====== SOURCE DATA ======

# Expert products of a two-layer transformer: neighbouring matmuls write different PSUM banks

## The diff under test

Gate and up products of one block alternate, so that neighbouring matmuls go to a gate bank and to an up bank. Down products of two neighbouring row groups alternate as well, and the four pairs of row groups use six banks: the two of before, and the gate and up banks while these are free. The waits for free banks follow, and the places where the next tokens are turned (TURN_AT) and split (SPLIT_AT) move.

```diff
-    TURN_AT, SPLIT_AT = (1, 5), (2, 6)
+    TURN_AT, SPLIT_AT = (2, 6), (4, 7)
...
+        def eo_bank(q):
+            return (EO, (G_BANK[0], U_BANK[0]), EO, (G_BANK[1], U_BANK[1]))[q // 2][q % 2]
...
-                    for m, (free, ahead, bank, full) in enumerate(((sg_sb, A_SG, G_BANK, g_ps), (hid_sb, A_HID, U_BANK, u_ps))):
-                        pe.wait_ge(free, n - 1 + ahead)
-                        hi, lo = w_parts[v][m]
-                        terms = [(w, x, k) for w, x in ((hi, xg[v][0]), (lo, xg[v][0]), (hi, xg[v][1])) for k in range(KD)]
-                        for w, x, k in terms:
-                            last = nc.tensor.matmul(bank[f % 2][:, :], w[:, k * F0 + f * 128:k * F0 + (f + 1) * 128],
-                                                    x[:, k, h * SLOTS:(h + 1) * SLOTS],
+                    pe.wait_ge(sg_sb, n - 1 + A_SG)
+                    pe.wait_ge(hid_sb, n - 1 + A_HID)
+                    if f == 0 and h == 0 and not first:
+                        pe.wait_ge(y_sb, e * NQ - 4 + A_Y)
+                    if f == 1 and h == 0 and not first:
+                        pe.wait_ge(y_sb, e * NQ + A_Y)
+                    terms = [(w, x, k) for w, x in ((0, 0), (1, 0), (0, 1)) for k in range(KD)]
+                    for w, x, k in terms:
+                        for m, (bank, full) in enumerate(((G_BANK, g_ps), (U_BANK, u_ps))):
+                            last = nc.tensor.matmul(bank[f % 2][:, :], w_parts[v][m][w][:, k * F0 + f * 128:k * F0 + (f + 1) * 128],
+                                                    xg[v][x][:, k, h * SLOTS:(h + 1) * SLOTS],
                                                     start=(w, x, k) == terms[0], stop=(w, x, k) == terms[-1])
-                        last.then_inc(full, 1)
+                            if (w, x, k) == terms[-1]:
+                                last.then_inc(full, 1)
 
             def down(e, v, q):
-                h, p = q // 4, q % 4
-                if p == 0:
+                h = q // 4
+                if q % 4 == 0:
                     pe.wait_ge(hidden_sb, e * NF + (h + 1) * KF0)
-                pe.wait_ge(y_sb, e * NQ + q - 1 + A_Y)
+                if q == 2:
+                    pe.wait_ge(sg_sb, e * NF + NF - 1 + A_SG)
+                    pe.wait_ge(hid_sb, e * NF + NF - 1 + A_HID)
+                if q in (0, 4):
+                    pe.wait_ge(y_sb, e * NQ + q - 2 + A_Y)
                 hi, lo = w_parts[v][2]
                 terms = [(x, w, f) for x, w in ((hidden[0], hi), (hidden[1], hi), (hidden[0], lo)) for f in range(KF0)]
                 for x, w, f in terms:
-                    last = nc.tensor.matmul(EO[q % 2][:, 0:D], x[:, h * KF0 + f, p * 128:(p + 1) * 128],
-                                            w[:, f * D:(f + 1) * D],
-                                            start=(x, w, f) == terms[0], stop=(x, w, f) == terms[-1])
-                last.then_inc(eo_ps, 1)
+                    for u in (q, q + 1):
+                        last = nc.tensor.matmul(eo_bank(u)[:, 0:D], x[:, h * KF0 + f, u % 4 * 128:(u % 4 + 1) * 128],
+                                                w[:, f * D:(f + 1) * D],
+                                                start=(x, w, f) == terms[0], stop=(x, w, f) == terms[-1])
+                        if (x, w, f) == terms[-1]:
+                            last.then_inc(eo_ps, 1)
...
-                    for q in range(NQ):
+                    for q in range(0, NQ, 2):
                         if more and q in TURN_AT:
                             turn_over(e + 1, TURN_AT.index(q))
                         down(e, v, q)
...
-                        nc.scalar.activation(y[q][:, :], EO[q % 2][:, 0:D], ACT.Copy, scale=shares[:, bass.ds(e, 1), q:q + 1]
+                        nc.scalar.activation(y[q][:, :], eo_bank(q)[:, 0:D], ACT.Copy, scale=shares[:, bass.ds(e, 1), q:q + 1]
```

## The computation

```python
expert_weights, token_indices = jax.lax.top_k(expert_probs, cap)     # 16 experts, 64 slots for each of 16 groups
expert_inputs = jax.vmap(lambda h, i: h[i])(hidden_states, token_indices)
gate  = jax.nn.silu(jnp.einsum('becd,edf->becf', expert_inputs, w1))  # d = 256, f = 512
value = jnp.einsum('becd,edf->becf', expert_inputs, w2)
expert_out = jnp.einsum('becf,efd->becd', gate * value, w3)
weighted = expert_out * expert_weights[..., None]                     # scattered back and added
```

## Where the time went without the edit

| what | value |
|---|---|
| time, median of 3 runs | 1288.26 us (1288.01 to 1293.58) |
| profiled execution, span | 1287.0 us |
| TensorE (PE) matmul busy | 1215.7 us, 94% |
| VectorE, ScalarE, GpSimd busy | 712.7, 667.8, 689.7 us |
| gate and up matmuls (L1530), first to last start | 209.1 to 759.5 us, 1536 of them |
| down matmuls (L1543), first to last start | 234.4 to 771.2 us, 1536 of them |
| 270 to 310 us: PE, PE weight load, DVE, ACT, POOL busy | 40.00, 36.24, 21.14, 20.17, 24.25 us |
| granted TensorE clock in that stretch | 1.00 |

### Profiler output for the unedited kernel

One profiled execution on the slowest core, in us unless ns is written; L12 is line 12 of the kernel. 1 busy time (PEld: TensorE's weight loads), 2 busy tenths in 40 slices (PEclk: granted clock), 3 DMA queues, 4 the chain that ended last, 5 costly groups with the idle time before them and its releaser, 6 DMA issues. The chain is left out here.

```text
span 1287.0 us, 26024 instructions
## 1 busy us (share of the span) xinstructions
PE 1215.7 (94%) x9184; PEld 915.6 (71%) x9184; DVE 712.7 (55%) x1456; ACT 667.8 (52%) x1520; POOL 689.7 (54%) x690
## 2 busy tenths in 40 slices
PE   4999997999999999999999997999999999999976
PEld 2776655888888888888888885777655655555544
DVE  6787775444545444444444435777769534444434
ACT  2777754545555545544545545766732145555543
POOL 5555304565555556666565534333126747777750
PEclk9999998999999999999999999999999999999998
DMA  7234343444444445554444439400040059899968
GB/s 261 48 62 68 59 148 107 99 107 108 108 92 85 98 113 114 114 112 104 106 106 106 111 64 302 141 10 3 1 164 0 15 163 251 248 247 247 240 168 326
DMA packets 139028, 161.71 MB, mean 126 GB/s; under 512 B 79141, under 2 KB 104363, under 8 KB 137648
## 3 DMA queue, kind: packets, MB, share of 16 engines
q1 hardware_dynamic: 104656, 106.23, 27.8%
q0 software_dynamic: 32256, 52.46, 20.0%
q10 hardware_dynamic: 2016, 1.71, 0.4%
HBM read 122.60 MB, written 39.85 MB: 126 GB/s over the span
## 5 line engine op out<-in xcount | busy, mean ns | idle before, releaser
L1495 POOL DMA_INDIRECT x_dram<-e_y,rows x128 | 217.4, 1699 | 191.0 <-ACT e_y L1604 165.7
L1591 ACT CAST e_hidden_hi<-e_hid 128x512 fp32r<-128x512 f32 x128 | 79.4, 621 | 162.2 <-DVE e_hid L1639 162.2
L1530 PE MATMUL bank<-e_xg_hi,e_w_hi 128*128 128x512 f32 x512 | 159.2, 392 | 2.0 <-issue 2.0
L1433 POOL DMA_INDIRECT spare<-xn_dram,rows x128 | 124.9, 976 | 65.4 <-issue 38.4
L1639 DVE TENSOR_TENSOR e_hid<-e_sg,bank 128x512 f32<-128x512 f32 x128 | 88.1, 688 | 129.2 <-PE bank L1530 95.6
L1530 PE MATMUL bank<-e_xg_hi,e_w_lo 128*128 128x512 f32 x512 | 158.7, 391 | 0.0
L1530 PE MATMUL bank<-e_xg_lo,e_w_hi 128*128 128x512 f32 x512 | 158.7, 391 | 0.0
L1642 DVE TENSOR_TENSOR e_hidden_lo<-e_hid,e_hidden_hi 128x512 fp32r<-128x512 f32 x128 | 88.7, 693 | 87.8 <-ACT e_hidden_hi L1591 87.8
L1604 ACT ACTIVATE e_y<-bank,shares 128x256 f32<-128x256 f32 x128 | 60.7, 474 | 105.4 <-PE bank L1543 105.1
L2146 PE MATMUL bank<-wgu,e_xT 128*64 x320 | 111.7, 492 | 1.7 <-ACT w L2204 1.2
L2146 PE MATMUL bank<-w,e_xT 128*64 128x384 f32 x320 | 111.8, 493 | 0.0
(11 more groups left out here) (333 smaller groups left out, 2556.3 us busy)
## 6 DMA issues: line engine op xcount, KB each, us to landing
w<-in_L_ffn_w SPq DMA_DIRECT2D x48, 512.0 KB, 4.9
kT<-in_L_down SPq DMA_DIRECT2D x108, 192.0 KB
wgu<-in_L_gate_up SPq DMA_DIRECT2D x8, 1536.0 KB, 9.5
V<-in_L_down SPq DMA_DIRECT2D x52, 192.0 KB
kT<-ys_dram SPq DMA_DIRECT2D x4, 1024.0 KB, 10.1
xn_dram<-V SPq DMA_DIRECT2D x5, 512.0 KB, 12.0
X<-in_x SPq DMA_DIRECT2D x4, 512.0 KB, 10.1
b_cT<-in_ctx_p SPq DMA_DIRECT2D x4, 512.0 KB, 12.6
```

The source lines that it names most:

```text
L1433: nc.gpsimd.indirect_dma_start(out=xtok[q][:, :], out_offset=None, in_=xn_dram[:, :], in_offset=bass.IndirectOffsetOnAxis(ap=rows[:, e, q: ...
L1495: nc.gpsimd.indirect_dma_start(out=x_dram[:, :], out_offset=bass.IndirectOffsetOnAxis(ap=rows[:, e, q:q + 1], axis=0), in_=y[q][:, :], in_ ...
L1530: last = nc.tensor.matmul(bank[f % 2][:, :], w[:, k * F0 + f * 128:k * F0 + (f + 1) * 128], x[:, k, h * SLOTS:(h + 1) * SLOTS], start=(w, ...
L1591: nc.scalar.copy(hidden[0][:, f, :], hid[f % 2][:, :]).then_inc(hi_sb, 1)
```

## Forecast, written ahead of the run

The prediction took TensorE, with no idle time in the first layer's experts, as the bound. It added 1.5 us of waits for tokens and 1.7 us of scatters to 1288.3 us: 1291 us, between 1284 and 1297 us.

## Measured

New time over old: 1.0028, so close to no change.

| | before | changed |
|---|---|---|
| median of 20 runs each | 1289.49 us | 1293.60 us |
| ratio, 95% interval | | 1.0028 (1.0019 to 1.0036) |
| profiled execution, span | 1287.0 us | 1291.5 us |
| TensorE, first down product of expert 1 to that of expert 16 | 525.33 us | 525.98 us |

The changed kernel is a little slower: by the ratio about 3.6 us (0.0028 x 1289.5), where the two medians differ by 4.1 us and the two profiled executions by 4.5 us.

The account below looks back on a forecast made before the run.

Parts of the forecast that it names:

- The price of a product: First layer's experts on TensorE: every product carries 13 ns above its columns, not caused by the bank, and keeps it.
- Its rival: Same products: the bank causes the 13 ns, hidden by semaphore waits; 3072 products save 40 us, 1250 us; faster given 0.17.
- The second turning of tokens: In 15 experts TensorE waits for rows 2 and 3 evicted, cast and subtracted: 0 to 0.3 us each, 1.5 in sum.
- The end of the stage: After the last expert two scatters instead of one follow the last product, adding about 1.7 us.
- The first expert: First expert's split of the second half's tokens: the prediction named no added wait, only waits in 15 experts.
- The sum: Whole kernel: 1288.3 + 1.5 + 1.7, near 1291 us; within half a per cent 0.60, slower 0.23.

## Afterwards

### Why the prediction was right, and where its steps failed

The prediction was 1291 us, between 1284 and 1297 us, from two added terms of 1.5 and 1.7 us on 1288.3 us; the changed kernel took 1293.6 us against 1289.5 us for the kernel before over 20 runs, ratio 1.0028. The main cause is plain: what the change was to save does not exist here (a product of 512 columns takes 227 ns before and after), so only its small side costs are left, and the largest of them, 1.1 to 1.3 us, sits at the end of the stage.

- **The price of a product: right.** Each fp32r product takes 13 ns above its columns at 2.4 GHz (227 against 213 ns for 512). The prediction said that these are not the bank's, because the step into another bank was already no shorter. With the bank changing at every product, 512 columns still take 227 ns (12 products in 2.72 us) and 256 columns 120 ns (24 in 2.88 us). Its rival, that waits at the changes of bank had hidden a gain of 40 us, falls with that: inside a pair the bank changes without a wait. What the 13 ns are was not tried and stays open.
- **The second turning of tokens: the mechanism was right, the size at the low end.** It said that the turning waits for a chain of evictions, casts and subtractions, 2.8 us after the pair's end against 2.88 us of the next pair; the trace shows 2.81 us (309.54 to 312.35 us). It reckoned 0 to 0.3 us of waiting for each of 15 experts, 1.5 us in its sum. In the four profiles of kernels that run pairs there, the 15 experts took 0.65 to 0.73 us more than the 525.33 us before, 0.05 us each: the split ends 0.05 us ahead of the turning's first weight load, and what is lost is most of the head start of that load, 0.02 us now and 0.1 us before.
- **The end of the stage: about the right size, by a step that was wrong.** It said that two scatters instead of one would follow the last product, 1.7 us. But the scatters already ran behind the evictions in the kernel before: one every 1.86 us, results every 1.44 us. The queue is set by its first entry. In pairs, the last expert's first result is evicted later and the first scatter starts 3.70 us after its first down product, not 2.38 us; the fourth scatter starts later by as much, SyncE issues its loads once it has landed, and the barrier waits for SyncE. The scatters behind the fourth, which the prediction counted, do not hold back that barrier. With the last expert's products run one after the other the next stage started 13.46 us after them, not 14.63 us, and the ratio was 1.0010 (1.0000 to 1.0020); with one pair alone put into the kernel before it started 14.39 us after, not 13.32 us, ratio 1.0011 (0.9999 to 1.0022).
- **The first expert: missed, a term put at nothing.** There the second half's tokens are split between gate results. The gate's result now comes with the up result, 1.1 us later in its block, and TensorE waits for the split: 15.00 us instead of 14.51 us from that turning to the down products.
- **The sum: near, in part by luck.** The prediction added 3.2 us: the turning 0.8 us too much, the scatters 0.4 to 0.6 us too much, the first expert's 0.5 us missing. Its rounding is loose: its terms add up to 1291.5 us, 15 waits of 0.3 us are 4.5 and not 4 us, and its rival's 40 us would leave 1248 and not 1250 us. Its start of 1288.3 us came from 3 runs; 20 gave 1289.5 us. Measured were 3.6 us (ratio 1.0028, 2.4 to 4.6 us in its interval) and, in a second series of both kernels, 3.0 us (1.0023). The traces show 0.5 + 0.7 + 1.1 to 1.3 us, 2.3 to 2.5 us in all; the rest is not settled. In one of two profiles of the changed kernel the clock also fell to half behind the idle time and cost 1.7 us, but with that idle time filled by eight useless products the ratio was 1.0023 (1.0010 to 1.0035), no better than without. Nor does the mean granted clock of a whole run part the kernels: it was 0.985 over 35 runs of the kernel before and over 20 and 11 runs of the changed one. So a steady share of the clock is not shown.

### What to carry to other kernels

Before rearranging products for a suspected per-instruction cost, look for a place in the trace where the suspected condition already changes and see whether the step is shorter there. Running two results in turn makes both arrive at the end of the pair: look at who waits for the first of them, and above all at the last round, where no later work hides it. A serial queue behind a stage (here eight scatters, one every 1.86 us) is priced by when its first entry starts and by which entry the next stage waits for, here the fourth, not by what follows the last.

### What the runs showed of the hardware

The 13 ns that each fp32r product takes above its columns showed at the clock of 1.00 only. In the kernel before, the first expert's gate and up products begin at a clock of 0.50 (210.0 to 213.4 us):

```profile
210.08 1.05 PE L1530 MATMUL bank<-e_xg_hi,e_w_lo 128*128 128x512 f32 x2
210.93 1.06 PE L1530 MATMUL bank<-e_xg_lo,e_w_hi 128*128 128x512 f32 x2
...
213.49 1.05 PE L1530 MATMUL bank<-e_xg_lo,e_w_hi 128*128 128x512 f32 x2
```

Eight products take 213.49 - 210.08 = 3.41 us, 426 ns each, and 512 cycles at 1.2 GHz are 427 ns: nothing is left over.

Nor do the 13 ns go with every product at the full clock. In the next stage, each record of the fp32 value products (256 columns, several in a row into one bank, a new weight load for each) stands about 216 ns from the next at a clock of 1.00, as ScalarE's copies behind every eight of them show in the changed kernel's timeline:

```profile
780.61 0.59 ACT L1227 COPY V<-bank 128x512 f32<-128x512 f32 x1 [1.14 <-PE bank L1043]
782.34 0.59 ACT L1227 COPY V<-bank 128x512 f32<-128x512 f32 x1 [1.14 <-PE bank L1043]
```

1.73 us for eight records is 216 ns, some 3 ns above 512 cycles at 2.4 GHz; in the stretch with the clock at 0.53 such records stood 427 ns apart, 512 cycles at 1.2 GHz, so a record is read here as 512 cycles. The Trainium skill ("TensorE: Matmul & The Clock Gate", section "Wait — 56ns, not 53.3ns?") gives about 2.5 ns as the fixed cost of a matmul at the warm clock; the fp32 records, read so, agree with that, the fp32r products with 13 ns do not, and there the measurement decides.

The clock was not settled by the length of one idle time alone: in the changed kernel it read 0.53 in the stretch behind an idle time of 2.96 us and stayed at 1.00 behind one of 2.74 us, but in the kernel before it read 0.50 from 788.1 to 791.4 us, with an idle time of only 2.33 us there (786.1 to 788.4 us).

======

* _INSTRUCTIONS TO FOLLOW_:
Search the data for the string "runs" and copy out every line where it is found.

* _ANSWER BELOW_:
| time, median of 3 runs | 1288.26 us (1288.01 to 1293.58) |
| median of 20 runs each | 1289.49 us | 1293.60 us |
The prediction was 1291 us, between 1284 and 1297 us, from two added terms of 1.5 and 1.7 us on 1288.3 us; the changed kernel took 1293.6 us against 1289.5 us for the kernel before over 20 runs, ratio 1.0028. The main cause is plain: what the change was to save does not exist here (a product of 512 columns takes 227 ns before and after), so only its small side costs are left, and the largest of them, 1.1 to 1.3 us, sits at the end of the stage.
- **The sum: near, in part by luck.** The prediction added 3.2 us: the turning 0.8 us too much, the scatters 0.4 to 0.6 us too much, the first expert's 0.5 us missing. Its rounding is loose: its terms add up to 1291.5 us, 15 waits of 0.3 us are 4.5 and not 4 us, and its rival's 40 us would leave 1248 and not 1250 us. Its start of 1288.3 us came from 3 runs; 20 gave 1289.5 us. Measured were 3.6 us (ratio 1.0028, 2.4 to 4.6 us in its interval) and, in a second series of both kernels, 3.0 us (1.0023). The traces show 0.5 + 0.7 + 1.1 to 1.3 us, 2.3 to 2.5 us in all; the rest is not settled. In one of two profiles of the changed kernel the clock also fell to half behind the idle time and cost 1.7 us, but with that idle time filled by eight useless products the ratio was 1.0023 (1.0010 to 1.0035), no better than without. Nor does the mean granted clock of a whole run part the kernels: it was 0.985 over 35 runs of the kernel before and over 20 and 11 runs of the changed one. So a steady share of the clock is not shown.
### What the runs showed of the hardware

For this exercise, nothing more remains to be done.